Originally published in PharmaTech


physIQ and CellCarta are conducting a study to evaluate individual patient response to vaccination using wearable biosensors.

 

Digital medicine company physIQ and precision medicine service company CellCarta announced on March 17, 2022 a collaboration on a study to potentially revolutionize vaccine development through a more precise, personalized approach.

The study, called the VIII (Vaccine-Induced Inflammation Investigation) Study, will focus on early, individualized human responses to vaccines as pharma companies release vaccines at a faster pace. Physiology and immune system activation will be monitored remotely at all times using medical-grade biosensors. An artificial intelligence (AI)-based digital platform and immunologic biomarkers allow for individualized baselines to be established by detecting subtle changes within hours after vaccination.

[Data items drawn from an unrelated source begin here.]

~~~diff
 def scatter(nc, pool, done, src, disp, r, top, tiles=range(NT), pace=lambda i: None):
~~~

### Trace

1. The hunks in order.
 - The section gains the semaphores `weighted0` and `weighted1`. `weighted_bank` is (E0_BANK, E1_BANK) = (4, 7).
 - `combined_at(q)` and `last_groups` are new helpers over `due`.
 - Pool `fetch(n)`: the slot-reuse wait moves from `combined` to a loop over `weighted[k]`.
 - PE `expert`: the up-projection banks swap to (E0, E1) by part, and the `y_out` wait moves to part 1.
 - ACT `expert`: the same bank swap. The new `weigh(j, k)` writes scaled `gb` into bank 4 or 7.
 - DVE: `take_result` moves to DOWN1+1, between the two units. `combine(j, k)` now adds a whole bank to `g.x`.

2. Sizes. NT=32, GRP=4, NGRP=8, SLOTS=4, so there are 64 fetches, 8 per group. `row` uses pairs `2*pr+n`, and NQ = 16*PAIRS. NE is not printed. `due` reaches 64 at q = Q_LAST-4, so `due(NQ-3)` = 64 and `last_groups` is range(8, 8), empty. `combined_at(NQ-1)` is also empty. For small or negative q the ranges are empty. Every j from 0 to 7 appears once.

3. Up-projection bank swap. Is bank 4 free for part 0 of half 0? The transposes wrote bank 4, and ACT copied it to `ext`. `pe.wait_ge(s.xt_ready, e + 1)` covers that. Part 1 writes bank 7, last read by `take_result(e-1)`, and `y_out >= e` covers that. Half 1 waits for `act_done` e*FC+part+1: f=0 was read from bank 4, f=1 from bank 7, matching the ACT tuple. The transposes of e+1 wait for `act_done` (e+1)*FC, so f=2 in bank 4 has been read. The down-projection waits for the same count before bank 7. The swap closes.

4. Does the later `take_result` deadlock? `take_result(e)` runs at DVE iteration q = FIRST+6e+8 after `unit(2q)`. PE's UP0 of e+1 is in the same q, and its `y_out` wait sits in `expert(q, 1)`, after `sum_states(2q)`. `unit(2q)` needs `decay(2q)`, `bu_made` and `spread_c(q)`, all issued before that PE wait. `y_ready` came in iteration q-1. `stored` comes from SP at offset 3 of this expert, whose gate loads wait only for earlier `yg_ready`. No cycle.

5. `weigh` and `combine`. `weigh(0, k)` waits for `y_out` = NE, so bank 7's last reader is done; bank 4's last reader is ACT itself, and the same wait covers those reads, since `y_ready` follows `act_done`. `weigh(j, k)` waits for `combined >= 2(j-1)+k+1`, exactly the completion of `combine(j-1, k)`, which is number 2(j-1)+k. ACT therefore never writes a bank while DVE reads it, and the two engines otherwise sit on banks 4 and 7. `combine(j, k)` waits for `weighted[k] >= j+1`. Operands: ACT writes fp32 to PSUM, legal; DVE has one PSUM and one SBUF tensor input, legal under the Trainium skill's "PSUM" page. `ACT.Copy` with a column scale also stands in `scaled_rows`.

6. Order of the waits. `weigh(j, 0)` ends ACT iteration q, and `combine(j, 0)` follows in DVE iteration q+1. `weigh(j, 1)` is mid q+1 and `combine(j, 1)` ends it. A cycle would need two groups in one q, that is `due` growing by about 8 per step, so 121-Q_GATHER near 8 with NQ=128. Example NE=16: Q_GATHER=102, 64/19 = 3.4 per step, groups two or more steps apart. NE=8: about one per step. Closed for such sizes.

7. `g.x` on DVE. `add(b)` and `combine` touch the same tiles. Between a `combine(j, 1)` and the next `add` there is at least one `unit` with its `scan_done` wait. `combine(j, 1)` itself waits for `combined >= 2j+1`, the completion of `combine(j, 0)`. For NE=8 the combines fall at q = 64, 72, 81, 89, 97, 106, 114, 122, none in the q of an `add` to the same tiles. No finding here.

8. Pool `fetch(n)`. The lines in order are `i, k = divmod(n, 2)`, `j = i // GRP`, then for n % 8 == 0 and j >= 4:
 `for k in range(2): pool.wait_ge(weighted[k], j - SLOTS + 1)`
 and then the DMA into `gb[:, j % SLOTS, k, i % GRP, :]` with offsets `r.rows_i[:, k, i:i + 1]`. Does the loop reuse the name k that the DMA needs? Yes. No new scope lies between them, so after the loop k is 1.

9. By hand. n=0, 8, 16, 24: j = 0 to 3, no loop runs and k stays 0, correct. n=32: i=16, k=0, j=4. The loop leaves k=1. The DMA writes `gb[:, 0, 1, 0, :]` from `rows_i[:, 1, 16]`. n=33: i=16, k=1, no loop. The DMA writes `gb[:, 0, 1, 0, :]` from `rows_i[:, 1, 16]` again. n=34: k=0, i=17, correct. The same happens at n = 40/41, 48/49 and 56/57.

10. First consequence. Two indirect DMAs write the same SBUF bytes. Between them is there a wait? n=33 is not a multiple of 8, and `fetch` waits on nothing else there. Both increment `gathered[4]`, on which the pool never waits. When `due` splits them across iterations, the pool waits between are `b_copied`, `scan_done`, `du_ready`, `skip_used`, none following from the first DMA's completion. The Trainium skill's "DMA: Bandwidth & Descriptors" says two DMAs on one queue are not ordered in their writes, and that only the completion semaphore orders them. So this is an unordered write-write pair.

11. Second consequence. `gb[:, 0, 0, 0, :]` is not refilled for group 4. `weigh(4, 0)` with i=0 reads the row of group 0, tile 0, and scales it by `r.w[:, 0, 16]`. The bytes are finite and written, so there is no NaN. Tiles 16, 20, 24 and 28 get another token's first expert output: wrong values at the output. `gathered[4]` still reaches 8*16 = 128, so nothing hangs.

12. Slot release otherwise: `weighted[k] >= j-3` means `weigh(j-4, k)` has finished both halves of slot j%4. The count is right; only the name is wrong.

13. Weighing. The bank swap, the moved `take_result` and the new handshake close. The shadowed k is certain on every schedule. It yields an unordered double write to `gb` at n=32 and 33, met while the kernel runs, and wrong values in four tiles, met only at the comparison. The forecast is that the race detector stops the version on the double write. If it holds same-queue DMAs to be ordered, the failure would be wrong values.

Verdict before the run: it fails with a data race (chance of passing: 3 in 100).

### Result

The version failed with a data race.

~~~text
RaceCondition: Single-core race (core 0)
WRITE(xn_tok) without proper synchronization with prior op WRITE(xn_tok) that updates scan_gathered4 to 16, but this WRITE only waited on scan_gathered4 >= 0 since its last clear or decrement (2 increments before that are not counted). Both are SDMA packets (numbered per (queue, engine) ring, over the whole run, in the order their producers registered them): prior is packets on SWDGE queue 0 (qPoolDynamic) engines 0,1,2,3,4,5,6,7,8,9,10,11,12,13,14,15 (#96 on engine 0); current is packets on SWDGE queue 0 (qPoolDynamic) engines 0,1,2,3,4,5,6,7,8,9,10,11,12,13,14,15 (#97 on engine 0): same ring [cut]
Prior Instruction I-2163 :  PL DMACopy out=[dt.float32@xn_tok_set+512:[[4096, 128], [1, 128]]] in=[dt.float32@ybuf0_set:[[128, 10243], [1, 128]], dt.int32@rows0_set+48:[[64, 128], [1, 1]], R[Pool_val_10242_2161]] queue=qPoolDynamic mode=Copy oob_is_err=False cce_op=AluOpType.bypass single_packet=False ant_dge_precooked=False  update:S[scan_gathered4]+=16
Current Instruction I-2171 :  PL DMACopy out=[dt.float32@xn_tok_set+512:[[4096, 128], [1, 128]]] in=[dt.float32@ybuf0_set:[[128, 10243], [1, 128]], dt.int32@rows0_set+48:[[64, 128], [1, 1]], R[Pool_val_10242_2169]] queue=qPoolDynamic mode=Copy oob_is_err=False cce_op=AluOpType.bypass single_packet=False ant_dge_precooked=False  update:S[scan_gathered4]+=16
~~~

These changes have the potential to be linked to long-lasting immune responses to vaccinations.

This precise approach will be able to identify how an individual’s own immune system responds to a vaccine, which offers a new way to measure vaccine efficacy and safety. The VIII study will also potentially be able to evaluate the capacity of a vaccine to product common, expected adverse reactions, as well as the ability of cells/tissues to provoke an immune response.

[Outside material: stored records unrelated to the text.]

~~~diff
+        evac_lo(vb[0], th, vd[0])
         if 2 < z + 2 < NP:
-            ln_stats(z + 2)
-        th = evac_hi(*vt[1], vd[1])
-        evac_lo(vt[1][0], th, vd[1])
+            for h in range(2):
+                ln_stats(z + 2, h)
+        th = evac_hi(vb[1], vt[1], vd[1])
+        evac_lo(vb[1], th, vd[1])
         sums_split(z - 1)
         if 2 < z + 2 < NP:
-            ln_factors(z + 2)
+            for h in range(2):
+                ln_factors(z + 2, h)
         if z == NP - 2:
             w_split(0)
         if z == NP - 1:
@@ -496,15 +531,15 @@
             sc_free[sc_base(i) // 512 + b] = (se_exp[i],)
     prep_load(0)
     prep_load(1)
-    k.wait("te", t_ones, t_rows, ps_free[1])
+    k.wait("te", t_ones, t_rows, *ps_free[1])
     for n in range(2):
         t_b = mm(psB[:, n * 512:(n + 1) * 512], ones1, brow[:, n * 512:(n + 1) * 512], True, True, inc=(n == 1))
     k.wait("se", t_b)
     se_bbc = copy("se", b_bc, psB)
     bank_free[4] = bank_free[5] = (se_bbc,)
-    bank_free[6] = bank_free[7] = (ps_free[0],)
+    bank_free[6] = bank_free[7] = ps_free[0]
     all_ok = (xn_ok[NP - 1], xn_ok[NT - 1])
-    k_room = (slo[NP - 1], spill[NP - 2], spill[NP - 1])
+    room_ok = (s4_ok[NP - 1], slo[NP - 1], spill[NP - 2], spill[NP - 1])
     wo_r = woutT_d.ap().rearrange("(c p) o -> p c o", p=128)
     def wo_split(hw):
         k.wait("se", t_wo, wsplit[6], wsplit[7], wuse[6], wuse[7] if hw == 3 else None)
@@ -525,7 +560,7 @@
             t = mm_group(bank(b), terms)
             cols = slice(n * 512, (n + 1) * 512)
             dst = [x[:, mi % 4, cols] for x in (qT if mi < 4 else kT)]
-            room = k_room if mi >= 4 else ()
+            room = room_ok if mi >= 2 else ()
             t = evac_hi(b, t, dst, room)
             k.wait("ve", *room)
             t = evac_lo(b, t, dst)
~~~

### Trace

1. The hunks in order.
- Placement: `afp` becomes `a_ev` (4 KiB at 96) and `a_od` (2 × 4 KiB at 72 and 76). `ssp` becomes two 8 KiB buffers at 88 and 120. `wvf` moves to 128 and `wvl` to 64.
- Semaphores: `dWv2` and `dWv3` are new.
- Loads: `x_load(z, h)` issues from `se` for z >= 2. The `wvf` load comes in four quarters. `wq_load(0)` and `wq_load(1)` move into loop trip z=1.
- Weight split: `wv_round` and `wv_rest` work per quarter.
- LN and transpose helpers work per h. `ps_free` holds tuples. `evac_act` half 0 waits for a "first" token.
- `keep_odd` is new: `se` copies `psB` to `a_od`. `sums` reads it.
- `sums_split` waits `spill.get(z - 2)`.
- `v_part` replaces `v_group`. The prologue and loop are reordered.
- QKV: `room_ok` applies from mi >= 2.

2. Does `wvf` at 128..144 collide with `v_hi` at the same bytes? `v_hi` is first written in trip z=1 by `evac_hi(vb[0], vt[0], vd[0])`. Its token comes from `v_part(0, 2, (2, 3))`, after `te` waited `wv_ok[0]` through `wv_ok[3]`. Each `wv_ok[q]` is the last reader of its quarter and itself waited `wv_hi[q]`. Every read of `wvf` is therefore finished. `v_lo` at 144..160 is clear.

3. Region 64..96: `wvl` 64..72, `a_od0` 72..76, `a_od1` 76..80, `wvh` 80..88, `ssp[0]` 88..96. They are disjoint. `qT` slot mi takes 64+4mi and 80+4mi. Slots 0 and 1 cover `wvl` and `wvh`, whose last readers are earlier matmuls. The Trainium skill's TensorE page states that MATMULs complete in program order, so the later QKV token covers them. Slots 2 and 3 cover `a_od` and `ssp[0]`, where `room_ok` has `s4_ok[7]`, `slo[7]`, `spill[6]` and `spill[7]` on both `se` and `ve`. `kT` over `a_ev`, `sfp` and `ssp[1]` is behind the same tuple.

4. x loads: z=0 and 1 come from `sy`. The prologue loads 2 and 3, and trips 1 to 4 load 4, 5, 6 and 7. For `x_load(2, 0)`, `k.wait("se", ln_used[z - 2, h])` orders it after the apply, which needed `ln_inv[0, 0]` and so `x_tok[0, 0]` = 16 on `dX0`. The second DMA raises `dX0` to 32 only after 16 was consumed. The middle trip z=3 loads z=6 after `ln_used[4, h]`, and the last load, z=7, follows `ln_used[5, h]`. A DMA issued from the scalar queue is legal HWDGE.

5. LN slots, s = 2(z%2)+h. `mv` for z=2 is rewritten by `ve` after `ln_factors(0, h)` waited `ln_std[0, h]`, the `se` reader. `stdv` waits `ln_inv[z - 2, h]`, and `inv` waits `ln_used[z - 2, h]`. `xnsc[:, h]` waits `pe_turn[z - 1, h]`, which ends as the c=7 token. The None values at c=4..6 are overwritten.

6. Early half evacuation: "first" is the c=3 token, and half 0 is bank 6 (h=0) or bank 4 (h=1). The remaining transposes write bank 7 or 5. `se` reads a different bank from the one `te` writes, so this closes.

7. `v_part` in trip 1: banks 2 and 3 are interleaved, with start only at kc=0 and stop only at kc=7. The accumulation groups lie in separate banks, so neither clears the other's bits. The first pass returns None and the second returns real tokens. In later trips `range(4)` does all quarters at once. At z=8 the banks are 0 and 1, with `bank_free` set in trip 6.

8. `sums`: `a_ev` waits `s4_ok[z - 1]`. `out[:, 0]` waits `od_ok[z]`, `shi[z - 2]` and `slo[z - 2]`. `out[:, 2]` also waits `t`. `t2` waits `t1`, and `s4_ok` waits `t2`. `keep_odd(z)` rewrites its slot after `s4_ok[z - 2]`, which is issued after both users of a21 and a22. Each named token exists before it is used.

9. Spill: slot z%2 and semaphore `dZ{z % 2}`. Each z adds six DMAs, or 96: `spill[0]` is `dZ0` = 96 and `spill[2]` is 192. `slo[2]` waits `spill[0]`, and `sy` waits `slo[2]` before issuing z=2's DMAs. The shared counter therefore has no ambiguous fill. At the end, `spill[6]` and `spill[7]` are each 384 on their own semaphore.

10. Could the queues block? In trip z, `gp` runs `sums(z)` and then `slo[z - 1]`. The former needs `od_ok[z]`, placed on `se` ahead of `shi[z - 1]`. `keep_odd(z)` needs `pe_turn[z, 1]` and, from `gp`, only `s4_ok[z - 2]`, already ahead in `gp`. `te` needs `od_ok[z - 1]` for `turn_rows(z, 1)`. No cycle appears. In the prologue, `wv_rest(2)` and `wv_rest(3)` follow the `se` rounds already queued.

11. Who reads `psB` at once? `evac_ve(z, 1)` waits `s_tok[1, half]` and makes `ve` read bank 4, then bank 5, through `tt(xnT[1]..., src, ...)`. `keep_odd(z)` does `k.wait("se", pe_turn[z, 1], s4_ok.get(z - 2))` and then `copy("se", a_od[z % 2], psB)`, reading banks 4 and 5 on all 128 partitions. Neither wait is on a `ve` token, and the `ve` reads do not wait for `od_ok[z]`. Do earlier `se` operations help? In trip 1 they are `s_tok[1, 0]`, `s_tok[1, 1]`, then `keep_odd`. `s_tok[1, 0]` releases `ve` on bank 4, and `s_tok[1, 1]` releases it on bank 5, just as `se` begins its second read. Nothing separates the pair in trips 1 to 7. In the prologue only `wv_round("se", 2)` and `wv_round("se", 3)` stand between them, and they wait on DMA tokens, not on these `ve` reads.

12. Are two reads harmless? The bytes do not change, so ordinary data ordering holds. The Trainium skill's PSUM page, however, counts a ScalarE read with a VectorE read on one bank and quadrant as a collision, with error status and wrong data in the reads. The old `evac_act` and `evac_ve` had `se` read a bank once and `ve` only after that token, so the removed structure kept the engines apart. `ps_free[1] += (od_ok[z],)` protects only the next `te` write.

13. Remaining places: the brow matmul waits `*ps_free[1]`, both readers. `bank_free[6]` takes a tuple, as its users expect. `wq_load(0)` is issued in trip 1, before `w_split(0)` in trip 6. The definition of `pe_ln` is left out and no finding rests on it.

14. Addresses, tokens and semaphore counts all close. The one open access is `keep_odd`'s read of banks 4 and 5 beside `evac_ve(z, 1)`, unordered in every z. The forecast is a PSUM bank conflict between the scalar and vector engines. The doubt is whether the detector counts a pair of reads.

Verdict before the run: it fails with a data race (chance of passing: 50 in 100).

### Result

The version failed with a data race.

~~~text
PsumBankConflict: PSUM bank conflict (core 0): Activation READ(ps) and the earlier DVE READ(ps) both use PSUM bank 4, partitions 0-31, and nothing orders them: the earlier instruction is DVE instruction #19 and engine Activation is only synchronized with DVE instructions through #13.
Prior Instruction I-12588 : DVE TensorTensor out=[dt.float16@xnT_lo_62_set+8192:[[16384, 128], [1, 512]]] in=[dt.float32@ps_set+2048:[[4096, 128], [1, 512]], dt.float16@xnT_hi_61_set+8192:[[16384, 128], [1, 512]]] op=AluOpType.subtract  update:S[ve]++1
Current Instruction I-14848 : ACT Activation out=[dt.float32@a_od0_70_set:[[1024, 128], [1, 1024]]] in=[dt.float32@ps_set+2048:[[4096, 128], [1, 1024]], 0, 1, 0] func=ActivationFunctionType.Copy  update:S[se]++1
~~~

“Our goal is to provide tools that help accelerate the therapeutic development of personalized vaccine regimens by looking at the full immune response. This is important because we know there are unique differences in how people react to all vaccines,” said Steven Steinhubl, MD, physIQ chief medical officer and principal investigator for the study, in a press release. “By using highly reliable, 510(k)-cleared wearable biosensors instead of consumer devices, we’re able to continuously track multiple medical-grade physiological and behavioral metrics collected during activities of daily living. This near real-time capture of patient data potentially allows us to rapidly correlate physiological changes to immune responses and minimize possible adverse reactions early.”